EYWA: Elastic Load-Balancing and High-Availability Wired Virtual Network Architecture
Wookjae Jeong, Jungin Jung

TL;DR
EYWA is a scalable virtual network architecture designed for large data centers, offering high availability, efficient load balancing, and extensive layer-2 features for multi-tenant cloud environments.
Contribution
It introduces a distributed control and data plane architecture that overcomes scalability and availability limitations of conventional overlay networks in IaaS.
Findings
Supports up to 16 million tenants with isolated virtual LANs.
Provides per-tenant public network services without bottlenecks.
Enables a single large IP subnet per tenant with extended layer-2 semantics.
Abstract
Infrastructure as a Service (IaaS) in cloud environments provides compute, storage, networking, and other fundamental resources that allow consumers to deploy and run arbitrary software, including operating systems and applications.

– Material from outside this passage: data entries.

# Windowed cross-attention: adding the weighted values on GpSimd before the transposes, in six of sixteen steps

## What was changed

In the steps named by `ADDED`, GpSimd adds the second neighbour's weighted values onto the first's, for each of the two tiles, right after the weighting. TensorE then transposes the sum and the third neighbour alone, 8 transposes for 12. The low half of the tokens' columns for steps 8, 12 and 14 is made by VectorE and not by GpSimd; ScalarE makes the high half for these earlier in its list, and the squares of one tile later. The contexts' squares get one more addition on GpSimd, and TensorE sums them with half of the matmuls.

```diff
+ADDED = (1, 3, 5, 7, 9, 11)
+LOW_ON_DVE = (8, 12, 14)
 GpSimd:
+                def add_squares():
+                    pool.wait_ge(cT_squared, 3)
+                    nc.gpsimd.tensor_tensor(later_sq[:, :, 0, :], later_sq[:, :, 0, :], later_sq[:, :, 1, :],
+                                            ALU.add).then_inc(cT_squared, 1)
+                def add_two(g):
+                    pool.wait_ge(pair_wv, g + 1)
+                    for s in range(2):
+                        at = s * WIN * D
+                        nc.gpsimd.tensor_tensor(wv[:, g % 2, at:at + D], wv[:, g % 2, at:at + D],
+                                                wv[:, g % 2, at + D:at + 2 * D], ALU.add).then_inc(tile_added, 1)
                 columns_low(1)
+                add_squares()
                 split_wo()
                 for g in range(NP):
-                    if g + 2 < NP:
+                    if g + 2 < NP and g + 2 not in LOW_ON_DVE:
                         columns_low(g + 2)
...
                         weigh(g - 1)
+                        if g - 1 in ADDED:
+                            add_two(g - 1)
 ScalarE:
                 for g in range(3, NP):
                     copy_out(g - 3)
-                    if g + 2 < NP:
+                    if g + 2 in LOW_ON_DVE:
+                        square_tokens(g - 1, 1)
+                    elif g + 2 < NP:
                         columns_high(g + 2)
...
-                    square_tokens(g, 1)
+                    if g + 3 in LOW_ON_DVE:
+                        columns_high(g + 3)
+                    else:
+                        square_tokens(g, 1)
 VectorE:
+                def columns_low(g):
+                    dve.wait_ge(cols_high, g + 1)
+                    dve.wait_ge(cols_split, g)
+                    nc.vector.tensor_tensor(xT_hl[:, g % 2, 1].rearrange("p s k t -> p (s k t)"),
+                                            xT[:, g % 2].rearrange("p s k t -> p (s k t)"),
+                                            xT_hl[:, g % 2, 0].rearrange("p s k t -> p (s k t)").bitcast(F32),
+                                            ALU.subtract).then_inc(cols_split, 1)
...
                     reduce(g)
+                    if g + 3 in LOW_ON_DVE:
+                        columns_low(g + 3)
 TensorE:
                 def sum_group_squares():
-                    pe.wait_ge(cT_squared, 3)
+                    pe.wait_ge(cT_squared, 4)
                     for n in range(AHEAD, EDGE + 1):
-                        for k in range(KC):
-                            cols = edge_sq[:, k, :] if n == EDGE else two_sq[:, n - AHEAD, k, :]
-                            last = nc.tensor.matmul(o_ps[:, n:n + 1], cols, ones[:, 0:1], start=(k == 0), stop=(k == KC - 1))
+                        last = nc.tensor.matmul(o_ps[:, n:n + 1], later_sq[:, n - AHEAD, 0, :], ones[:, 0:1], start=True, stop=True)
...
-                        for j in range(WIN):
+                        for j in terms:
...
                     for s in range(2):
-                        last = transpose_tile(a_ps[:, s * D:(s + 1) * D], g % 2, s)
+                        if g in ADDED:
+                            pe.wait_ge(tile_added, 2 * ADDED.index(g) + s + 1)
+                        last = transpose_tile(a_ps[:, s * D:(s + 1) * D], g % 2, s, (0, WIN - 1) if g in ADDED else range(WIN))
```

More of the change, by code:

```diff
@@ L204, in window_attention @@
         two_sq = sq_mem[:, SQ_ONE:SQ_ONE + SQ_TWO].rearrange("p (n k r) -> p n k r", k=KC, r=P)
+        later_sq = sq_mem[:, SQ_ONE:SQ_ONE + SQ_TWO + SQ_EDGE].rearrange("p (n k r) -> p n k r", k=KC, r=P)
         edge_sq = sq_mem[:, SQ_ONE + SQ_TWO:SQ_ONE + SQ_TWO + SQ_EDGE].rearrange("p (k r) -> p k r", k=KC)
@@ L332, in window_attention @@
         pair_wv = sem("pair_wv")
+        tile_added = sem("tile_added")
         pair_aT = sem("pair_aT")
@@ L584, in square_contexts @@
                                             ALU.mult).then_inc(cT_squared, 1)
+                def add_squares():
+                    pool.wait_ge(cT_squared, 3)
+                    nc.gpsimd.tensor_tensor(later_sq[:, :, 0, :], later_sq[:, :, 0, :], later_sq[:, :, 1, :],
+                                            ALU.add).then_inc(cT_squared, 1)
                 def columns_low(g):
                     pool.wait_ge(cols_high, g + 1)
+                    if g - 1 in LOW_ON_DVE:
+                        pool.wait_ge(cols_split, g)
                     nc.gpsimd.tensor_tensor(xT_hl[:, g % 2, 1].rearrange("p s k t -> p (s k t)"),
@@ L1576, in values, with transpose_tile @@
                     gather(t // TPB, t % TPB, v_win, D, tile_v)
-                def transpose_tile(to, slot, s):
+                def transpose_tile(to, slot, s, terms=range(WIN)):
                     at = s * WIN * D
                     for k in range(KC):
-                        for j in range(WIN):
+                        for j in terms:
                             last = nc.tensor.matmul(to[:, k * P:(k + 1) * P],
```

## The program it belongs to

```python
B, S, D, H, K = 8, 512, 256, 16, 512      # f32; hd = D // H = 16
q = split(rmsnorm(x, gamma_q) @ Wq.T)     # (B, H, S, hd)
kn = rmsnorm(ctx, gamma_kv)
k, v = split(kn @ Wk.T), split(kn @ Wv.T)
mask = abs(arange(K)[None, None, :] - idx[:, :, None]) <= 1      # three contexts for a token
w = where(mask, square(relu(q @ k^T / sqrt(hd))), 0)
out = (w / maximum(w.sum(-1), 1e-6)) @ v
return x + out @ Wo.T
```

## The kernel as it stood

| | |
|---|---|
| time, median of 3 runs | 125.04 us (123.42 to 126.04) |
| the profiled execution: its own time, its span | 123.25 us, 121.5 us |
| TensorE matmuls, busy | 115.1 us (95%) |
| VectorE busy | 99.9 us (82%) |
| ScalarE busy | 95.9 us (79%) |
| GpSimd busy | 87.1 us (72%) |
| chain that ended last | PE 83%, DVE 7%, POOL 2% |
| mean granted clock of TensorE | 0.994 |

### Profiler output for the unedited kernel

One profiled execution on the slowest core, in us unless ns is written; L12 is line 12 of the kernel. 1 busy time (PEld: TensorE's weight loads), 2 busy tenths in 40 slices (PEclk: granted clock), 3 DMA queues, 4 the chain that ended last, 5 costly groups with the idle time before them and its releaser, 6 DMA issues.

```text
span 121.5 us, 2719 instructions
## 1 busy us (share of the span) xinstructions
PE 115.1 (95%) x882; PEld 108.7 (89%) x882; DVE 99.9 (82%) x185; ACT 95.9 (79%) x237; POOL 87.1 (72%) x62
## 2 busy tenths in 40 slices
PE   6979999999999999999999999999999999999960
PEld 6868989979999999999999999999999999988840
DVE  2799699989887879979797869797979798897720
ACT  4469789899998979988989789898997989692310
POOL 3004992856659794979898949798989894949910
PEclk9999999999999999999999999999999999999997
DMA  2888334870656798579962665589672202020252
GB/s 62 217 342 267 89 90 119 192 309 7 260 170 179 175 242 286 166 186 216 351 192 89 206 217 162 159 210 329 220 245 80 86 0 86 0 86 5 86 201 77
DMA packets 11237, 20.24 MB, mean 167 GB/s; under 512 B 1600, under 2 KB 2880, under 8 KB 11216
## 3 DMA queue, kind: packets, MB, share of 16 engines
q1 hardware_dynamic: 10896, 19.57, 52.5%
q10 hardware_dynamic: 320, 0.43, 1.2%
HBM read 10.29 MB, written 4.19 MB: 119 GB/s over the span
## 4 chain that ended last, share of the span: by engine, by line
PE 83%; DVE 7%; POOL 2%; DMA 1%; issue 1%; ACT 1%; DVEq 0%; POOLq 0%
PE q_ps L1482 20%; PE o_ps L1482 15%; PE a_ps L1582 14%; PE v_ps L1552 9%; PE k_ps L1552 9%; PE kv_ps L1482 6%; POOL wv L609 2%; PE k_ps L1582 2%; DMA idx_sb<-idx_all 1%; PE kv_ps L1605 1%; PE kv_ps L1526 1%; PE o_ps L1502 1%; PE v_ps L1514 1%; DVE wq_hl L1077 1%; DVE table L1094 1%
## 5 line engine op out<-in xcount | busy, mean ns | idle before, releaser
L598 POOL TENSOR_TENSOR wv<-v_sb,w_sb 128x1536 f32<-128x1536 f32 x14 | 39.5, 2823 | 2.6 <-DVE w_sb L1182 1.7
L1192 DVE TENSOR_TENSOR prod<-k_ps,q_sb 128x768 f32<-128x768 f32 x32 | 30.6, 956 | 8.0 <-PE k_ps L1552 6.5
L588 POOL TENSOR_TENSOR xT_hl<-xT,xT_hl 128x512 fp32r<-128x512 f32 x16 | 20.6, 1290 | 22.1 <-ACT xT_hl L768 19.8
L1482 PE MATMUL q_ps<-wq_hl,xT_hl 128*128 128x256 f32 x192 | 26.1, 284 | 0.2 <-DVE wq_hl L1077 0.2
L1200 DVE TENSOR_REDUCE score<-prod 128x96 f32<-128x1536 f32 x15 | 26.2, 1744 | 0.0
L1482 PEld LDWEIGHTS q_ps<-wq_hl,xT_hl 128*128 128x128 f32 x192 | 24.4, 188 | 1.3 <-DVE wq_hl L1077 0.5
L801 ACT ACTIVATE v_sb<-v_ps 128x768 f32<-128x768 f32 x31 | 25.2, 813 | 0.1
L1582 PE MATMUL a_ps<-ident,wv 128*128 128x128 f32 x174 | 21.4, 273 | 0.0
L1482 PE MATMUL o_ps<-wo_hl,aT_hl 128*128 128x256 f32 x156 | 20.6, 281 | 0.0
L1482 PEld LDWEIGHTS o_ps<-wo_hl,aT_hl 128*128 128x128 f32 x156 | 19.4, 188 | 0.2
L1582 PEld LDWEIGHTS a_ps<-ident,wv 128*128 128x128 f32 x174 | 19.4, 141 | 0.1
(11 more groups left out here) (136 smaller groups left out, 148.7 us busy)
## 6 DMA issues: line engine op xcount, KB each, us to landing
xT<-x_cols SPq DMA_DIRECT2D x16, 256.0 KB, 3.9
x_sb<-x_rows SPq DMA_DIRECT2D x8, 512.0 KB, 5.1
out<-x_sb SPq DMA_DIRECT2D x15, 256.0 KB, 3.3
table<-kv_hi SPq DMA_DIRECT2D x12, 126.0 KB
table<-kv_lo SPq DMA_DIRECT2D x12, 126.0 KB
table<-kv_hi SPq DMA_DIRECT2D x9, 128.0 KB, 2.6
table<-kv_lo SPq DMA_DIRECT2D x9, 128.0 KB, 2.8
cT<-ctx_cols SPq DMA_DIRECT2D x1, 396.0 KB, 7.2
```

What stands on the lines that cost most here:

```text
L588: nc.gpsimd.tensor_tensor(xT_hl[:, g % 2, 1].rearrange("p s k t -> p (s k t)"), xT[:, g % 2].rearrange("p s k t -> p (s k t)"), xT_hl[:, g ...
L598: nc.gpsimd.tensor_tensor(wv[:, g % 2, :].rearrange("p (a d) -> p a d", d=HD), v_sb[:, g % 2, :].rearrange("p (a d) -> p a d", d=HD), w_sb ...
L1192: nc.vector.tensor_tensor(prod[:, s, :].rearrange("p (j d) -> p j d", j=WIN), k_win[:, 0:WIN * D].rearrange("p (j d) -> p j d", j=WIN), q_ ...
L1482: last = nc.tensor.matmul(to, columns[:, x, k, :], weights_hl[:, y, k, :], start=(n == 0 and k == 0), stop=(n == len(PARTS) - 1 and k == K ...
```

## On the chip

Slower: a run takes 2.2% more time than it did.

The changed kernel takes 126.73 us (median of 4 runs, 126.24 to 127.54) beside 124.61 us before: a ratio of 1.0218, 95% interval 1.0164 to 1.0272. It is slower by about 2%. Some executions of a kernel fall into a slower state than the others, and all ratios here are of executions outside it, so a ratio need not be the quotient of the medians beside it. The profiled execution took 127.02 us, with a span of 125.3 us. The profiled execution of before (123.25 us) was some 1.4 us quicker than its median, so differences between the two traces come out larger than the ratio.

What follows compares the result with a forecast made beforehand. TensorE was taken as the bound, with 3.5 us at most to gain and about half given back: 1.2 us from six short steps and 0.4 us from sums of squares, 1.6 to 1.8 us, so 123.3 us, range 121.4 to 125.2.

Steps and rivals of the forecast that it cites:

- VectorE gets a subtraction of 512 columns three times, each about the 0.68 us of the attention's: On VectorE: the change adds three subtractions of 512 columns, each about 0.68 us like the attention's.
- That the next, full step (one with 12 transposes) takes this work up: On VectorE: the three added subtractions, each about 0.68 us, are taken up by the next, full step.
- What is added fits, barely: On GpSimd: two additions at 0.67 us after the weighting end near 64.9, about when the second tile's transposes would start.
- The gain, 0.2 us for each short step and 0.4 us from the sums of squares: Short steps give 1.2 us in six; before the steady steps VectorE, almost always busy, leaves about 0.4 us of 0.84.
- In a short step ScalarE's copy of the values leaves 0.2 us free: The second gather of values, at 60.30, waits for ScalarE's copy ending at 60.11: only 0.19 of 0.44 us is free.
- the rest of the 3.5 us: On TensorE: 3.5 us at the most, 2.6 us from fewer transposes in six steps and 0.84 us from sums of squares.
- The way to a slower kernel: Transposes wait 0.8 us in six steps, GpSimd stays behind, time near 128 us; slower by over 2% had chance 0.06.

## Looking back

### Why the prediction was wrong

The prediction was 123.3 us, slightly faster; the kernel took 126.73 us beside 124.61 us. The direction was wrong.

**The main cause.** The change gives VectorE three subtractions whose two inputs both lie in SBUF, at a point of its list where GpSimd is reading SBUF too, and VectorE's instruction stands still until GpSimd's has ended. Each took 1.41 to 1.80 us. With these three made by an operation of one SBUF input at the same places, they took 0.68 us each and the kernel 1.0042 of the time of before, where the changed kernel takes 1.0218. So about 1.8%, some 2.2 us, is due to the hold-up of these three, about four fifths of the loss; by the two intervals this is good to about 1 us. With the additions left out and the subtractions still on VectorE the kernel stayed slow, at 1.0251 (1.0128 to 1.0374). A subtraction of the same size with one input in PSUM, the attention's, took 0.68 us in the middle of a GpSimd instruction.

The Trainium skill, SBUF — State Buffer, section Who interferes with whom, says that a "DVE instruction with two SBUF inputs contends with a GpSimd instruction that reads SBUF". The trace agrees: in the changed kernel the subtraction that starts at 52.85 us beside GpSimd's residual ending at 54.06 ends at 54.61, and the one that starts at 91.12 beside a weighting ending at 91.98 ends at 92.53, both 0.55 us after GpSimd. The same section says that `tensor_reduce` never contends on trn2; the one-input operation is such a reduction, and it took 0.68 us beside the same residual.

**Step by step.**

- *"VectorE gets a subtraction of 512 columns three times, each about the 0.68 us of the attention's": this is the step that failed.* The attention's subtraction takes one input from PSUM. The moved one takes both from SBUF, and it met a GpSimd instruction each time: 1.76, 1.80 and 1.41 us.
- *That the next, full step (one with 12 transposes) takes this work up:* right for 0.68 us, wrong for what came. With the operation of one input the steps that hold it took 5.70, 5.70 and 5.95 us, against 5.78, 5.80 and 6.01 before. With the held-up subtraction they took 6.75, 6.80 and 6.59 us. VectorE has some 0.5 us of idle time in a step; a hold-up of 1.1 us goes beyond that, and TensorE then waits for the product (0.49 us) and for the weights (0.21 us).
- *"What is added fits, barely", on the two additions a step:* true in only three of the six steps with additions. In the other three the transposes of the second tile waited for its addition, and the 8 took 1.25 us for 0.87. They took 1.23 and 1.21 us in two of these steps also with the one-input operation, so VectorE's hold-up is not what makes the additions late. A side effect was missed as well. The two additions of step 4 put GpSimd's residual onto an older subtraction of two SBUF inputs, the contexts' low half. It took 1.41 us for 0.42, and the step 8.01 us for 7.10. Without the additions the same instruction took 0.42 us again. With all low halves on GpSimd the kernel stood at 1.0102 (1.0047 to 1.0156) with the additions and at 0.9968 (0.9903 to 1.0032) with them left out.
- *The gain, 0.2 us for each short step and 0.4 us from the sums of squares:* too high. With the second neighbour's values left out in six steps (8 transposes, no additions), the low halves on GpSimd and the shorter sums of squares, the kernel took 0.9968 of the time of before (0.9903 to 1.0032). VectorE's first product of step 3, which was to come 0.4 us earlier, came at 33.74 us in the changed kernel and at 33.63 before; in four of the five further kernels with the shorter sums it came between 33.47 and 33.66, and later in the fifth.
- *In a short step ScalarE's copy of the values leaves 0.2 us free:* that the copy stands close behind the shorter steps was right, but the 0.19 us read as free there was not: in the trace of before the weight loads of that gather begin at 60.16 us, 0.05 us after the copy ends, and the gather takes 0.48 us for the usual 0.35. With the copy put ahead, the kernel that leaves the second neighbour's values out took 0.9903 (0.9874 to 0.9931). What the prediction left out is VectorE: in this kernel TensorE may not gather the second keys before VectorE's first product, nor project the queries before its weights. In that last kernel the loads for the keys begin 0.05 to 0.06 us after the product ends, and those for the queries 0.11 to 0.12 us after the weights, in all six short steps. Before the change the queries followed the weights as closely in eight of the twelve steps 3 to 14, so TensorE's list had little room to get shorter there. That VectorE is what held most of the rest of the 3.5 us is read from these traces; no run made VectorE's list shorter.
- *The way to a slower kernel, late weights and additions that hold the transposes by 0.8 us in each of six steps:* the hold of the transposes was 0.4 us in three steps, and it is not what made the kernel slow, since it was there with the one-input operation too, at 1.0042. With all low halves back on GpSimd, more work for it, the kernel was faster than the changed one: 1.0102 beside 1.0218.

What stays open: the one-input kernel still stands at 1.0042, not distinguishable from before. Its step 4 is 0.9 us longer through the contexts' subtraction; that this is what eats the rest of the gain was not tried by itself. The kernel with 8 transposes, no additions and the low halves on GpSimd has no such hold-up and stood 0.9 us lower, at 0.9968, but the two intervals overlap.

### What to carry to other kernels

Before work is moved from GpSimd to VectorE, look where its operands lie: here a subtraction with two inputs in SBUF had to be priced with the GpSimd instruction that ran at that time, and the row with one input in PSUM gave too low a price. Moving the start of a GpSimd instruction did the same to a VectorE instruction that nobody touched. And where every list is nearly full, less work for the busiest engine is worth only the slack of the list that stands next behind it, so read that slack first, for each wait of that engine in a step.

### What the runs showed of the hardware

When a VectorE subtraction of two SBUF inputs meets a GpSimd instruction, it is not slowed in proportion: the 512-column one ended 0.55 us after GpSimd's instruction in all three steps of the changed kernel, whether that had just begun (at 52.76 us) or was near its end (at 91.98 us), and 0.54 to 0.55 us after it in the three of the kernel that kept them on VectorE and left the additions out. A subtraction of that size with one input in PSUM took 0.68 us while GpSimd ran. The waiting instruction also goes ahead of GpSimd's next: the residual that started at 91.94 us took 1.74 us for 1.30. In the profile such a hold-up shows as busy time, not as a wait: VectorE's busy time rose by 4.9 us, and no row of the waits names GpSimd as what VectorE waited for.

To support multi-tenant environments, IaaS leverages virtualization, but conventional overlay network architectures have become a direct cause of scalability limitations. In particular, current IaaS virtual networks face challenges in high availability and load balancing. To address these issues, we present EYWA, a virtual network architecture that scales to support very large data centers with high availability, efficient load balancing, and large layer-2 semantics. EYWA overcomes scalability limitations by: (1) accommodating a large number of tenants (about 2^24 = 16,777,216) through logically isolated virtual LANs with unique IP ranges, (2) providing…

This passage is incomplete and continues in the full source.